*What you should do*: Produce a copy of every line in the records that holds the string "apart".

⁂

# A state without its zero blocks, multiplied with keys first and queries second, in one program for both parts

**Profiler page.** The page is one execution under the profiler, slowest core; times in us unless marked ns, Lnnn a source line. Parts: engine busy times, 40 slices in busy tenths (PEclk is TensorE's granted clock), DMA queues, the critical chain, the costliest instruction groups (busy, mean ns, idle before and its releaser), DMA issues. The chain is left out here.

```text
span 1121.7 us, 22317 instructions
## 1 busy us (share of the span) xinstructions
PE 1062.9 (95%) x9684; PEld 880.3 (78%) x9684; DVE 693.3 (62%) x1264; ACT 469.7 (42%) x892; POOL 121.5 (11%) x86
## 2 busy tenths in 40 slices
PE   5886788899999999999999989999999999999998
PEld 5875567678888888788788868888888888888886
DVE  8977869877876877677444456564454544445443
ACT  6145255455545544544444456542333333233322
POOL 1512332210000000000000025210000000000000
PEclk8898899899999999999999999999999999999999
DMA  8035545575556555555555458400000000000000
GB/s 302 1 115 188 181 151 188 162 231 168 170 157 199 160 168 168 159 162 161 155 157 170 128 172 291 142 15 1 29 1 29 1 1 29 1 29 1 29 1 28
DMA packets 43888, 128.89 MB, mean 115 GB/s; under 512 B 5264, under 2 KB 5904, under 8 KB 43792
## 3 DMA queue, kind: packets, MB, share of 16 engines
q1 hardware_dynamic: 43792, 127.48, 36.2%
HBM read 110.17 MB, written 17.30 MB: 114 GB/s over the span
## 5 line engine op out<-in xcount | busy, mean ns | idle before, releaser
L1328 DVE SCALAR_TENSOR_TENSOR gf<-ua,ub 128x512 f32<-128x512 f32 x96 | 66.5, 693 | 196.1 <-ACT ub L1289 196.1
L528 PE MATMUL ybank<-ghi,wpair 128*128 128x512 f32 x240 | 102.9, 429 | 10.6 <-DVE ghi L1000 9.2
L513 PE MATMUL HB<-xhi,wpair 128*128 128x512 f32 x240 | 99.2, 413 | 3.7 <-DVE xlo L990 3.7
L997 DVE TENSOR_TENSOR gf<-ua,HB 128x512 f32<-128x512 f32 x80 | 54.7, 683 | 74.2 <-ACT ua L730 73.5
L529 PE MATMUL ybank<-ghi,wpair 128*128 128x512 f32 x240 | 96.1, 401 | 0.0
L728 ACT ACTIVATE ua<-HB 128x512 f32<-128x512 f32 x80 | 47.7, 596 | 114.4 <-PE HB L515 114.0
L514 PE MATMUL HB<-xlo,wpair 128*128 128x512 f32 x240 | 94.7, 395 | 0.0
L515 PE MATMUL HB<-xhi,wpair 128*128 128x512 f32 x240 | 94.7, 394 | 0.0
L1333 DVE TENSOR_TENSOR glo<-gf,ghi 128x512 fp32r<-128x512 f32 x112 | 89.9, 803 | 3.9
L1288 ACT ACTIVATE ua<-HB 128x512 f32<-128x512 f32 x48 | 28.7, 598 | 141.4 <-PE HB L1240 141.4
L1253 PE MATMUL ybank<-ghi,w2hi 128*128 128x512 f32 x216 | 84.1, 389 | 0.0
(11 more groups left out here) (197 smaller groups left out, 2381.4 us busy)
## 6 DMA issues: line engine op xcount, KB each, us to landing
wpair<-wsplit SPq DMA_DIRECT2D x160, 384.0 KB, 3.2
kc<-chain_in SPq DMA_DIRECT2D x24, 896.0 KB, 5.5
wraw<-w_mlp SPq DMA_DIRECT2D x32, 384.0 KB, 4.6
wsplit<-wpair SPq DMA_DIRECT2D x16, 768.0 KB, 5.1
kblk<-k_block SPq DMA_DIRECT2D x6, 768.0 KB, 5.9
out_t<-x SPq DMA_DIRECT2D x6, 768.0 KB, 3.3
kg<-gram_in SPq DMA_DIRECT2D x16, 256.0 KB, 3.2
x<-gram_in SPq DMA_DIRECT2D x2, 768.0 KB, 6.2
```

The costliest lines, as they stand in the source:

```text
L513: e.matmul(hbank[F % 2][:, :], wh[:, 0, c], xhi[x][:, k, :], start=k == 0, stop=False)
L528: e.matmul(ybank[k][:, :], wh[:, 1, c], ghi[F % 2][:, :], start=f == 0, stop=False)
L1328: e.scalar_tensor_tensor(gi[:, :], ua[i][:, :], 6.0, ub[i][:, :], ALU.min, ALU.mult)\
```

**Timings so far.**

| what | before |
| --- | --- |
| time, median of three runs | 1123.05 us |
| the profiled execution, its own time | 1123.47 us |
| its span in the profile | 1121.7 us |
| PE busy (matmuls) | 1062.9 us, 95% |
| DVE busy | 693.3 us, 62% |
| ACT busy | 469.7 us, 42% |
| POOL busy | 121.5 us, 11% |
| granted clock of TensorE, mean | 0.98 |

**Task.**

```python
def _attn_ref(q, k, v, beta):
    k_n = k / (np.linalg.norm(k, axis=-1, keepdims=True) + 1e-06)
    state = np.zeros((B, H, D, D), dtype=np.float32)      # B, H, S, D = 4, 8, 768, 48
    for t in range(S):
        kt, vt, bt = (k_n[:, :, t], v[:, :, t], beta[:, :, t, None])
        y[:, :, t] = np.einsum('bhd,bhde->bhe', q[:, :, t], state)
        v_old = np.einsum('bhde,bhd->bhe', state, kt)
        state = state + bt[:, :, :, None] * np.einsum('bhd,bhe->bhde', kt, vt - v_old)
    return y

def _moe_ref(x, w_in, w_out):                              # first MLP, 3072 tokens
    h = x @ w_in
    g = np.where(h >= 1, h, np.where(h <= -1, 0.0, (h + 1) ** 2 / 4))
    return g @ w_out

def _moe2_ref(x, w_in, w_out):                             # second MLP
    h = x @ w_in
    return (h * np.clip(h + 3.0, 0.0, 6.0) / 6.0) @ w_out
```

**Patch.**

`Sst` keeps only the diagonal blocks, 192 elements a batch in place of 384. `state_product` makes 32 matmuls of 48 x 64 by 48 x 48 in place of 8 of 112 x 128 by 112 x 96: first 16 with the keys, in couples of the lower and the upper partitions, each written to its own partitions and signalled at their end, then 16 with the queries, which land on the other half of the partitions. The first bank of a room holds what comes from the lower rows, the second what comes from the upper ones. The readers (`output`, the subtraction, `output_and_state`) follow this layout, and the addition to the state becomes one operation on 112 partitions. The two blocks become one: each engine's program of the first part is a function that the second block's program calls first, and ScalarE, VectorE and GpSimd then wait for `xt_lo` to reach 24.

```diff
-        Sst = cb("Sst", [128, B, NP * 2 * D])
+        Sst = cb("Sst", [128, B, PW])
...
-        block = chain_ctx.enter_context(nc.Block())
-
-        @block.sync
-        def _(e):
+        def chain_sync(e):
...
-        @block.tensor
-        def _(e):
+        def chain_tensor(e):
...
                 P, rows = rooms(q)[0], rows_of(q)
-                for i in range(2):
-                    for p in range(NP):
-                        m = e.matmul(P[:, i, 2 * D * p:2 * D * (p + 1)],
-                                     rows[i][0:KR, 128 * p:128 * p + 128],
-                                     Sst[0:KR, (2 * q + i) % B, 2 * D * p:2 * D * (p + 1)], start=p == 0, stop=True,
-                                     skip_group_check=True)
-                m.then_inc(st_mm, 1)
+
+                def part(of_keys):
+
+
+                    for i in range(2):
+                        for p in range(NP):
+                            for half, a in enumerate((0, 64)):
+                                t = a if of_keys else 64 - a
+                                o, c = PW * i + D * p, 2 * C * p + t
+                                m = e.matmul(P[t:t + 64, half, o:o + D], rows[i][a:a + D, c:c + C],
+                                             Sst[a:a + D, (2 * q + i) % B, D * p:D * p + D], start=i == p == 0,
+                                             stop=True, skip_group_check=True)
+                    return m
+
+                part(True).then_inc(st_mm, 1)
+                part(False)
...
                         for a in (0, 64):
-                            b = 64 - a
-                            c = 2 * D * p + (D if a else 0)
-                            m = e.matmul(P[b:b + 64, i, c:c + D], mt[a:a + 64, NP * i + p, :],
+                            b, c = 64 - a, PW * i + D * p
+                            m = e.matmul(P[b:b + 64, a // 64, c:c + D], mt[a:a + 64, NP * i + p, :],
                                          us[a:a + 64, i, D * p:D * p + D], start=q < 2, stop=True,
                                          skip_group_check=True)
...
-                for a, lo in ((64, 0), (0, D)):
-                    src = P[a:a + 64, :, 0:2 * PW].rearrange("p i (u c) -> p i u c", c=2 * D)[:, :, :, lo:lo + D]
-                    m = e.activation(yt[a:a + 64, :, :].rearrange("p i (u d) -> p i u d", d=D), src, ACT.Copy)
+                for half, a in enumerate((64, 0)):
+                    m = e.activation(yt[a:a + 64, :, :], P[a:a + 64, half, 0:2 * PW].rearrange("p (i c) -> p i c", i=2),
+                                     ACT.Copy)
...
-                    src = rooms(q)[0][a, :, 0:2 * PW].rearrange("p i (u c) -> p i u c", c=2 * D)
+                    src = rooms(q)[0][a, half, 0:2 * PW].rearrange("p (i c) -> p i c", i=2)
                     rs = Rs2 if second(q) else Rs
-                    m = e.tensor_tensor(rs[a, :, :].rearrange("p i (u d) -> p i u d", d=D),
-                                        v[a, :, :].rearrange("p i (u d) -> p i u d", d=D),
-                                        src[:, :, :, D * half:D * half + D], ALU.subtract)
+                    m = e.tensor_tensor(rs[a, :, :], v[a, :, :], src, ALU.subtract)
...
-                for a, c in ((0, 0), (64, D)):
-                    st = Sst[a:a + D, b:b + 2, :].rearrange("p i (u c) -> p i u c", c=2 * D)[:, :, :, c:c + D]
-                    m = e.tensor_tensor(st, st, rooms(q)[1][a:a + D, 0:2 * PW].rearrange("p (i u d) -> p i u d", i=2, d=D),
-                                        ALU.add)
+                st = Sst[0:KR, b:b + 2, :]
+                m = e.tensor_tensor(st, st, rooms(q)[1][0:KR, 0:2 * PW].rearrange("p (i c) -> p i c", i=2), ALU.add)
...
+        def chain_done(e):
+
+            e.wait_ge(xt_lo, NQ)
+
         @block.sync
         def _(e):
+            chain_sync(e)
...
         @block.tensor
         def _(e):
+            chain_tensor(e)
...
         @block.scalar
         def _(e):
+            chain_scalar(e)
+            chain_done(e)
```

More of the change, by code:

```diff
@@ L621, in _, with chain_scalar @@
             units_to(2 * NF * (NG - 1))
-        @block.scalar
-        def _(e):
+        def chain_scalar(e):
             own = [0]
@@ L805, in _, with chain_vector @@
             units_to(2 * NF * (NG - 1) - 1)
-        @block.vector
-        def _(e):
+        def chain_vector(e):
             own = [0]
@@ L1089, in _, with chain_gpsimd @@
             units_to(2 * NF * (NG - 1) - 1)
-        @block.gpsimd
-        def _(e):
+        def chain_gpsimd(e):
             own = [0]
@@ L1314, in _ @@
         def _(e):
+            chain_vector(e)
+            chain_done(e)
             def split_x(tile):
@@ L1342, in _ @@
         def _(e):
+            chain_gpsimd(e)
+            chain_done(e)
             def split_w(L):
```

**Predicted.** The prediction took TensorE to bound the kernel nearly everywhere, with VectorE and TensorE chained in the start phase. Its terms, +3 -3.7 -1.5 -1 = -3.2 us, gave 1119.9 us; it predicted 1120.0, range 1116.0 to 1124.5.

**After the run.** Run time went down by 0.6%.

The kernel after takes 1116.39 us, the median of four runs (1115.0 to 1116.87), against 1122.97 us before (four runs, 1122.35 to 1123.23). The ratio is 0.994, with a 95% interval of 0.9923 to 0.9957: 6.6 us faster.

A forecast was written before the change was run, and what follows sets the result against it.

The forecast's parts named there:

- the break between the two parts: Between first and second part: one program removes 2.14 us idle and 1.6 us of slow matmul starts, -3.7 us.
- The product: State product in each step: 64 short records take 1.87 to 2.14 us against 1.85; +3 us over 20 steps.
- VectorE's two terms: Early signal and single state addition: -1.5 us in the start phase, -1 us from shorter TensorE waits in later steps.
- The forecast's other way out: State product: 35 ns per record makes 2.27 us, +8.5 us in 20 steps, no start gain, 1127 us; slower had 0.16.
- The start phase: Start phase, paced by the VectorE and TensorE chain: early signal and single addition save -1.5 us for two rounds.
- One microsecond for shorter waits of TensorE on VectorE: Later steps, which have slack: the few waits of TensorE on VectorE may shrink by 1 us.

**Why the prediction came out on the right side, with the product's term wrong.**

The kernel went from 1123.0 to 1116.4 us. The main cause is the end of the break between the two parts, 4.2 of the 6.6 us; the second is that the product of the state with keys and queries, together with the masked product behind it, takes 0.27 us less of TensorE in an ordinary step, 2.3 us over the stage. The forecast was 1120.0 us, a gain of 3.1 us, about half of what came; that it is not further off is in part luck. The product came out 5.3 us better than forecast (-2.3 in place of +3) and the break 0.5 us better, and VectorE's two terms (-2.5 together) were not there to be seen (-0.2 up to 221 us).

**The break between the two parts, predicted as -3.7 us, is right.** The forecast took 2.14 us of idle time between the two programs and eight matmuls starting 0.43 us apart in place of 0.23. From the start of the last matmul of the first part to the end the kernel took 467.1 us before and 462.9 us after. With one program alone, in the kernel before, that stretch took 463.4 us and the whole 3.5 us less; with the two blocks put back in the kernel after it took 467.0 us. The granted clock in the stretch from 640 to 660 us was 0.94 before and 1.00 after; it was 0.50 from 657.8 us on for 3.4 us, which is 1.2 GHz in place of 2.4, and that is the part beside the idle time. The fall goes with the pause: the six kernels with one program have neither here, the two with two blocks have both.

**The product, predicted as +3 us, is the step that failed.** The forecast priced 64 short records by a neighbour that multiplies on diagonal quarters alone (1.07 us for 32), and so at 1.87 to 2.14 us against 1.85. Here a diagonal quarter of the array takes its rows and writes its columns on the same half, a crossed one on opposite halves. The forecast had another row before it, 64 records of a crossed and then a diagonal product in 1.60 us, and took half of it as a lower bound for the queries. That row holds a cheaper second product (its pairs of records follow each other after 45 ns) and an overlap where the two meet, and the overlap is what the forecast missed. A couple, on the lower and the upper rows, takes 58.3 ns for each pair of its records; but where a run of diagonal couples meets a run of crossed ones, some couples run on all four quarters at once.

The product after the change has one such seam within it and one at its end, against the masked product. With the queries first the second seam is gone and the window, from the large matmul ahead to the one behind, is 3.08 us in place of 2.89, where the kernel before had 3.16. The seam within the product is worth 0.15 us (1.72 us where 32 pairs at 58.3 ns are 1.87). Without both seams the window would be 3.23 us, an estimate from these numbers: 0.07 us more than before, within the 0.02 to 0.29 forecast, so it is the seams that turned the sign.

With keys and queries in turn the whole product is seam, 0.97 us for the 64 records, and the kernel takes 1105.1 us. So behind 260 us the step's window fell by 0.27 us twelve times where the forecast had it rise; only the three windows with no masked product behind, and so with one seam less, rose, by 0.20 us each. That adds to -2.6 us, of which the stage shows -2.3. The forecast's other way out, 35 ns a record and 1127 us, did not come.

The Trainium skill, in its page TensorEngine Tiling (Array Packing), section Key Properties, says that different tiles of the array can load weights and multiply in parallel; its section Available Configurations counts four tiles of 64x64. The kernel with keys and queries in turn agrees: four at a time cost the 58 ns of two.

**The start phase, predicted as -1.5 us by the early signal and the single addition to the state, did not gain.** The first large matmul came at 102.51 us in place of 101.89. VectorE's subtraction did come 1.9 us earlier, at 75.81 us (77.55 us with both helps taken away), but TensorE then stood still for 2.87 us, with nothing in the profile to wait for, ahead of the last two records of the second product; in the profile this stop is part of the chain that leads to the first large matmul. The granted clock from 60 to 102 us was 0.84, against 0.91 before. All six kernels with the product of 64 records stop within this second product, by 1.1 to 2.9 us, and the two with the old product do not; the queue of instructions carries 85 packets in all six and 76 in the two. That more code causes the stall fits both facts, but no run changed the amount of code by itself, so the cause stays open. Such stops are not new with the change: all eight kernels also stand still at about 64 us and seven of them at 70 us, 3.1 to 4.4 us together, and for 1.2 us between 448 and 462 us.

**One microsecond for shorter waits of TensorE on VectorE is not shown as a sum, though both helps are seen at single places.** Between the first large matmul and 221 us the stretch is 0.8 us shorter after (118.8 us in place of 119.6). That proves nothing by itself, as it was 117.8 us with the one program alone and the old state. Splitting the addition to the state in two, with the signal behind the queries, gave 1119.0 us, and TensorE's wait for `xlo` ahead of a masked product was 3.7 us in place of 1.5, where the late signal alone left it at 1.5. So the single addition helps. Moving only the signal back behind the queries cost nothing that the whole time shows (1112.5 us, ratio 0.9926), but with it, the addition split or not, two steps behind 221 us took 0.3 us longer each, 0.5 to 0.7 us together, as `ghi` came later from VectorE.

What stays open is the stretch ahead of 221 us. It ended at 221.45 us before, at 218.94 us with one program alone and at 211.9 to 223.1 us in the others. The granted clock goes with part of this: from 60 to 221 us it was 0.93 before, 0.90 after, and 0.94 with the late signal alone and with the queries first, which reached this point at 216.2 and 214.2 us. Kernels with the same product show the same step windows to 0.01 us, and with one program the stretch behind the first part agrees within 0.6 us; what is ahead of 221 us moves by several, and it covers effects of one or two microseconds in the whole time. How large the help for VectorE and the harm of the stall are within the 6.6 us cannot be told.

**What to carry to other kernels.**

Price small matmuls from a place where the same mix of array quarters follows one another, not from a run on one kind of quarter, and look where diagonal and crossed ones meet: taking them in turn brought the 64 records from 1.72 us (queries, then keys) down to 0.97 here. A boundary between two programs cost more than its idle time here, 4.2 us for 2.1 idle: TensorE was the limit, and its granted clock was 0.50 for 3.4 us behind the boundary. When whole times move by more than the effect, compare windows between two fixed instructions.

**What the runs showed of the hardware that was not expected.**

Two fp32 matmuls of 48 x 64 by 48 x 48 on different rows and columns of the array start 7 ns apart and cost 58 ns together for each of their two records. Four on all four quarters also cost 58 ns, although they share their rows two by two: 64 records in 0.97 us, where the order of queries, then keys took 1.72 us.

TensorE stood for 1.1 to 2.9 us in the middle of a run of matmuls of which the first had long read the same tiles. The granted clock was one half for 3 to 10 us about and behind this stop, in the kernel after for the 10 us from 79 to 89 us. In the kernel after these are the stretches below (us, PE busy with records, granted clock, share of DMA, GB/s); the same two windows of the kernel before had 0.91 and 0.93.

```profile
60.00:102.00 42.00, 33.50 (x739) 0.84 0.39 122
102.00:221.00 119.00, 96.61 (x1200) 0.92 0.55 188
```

⁂

*Written response*:
**The break between the two parts, predicted as -3.7 us, is right.** The forecast took 2.14 us of idle time between the two programs and eight matmuls starting 0.43 us apart in place of 0.23. From the start of the last matmul of the first part to the end the kernel took 467.1 us before and 462.9 us after. With one program alone, in the kernel before, that stretch took 463.4 us and the whole 3.5 us less; with the two blocks put back in the kernel after it took 467.0 us. The granted clock in the stretch from 640 to 660 us was 0.94 before and 1.00 after; it was 0.50 from 657.8 us on for 3.4 us, which is 1.2 GHz in place of 2.4, and that is the part beside the idle time. The fall goes with the pause: the six kernels with one program have neither here, the two with two blocks have both.
Two fp32 matmuls of 48 x 64 by 48 x 48 on different rows and columns of the array start 7 ns apart and cost 58 ns together for each of their two records. Four on all four quarters also cost 58 ns, although they share their rows two by two: 64 records in 0.97 us, where the order of queries, then keys took 1.72 us.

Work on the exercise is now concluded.